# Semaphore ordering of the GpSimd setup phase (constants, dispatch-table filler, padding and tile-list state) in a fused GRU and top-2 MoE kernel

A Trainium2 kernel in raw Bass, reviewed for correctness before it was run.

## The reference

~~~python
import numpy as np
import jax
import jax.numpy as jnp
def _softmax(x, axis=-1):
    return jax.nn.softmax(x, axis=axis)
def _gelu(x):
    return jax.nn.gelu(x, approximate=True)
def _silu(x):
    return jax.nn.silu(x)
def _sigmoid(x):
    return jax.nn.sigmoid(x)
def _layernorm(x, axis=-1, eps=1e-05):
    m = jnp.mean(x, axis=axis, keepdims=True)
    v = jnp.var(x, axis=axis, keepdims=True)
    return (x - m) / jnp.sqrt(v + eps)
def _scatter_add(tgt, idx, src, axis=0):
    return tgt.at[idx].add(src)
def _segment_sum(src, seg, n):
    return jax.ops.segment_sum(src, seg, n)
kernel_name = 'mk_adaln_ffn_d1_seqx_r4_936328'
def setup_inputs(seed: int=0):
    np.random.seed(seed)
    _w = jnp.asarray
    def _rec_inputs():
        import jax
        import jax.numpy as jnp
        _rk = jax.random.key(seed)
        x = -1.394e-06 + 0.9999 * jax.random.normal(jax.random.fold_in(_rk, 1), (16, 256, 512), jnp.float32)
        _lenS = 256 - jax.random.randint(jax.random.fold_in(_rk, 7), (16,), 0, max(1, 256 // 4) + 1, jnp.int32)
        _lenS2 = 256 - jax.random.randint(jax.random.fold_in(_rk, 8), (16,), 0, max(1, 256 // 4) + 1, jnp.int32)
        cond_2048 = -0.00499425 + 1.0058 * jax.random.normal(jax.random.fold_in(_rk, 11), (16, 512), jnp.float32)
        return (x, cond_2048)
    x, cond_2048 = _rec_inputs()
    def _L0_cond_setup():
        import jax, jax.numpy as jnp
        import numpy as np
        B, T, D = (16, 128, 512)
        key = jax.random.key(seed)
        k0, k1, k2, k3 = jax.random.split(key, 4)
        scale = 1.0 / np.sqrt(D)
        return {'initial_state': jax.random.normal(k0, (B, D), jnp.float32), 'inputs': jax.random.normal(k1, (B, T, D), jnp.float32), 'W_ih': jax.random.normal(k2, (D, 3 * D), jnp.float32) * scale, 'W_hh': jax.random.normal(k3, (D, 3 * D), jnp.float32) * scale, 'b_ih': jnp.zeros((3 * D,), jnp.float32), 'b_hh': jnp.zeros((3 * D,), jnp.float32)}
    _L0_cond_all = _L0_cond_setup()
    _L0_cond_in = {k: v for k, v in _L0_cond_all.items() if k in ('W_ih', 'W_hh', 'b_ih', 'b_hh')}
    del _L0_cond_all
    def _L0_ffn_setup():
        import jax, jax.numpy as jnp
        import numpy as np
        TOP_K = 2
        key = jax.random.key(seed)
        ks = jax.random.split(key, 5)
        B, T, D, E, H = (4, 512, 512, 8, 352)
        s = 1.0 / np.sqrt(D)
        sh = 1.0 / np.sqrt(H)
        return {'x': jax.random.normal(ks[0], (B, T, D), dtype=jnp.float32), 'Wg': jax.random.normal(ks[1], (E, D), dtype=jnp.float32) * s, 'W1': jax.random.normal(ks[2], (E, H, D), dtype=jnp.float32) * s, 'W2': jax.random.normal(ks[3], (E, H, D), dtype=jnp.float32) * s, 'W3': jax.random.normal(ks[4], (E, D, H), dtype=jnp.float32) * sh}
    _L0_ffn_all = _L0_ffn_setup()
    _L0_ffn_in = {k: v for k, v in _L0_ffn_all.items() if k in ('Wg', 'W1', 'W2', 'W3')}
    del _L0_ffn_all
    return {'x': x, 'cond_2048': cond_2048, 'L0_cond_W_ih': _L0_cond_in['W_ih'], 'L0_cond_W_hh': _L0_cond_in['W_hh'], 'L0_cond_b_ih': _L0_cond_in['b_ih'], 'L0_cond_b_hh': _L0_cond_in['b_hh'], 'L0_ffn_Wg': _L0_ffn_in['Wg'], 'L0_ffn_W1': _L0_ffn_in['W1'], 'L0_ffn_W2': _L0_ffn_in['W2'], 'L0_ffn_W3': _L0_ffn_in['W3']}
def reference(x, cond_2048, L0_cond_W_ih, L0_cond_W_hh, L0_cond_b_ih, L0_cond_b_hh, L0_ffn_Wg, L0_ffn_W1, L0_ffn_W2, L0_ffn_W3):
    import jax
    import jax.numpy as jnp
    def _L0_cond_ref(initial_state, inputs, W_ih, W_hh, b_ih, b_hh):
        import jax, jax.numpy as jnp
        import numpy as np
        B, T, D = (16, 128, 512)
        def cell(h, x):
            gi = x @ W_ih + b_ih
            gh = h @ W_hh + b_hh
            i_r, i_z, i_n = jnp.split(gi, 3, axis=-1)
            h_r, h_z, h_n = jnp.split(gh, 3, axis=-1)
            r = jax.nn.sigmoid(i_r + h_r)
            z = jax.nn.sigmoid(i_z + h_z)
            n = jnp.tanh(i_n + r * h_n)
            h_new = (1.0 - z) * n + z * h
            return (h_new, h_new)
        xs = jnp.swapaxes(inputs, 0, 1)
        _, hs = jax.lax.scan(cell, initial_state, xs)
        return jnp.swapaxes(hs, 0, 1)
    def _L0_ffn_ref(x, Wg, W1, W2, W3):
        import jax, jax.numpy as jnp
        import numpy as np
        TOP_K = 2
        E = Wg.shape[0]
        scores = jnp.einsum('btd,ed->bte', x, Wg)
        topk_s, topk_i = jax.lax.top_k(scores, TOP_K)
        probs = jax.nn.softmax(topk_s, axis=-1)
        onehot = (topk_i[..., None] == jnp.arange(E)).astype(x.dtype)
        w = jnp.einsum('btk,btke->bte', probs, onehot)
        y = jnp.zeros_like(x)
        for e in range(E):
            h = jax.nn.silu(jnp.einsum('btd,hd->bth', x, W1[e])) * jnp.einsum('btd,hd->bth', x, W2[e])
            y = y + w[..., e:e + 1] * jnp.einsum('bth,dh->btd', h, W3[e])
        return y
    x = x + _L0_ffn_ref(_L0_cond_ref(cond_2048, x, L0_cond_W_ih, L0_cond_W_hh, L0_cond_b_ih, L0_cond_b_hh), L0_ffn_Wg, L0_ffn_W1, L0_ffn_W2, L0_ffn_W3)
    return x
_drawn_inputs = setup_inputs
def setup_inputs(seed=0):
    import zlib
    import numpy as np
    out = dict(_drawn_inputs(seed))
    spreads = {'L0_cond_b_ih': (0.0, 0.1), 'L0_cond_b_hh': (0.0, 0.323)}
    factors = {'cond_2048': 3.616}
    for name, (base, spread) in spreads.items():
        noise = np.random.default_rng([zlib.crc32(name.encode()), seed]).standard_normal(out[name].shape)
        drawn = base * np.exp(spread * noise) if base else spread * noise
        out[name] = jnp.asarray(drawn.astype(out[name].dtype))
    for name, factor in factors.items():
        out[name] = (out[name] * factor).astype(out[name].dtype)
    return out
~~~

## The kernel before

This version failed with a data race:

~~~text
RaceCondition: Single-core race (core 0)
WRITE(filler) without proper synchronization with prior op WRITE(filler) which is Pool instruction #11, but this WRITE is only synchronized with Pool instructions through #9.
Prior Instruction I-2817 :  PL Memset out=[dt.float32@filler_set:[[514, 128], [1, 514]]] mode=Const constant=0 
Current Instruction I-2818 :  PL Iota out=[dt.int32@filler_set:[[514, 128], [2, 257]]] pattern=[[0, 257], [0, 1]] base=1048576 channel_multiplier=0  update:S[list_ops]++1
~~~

· · · · · · ·

Restate word for word the lines in the material above from the one with "ks = jax.random.split(key, 5)" to the one with "del _L0_ffn_all"; both of those lines count, and nothing else does.

The completed task:
        ks = jax.random.split(key, 5)
        B, T, D, E, H = (4, 512, 512, 8, 352)
        s = 1.0 / np.sqrt(D)
        sh = 1.0 / np.sqrt(H)
        return {'x': jax.random.normal(ks[0], (B, T, D), dtype=jnp.float32), 'Wg': jax.random.normal(ks[1], (E, D), dtype=jnp.float32) * s, 'W1': jax.random.normal(ks[2], (E, H, D), dtype=jnp.float32) * s, 'W2': jax.random.normal(ks[3], (E, H, D), dtype=jnp.float32) * s, 'W3': jax.random.normal(ks[4], (E, D, H), dtype=jnp.float32) * sh}
    _L0_ffn_all = _L0_ffn_setup()
    _L0_ffn_in = {k: v for k, v in _L0_ffn_all.items() if k in ('Wg', 'W1', 'W2', 'W3')}
    del _L0_ffn_all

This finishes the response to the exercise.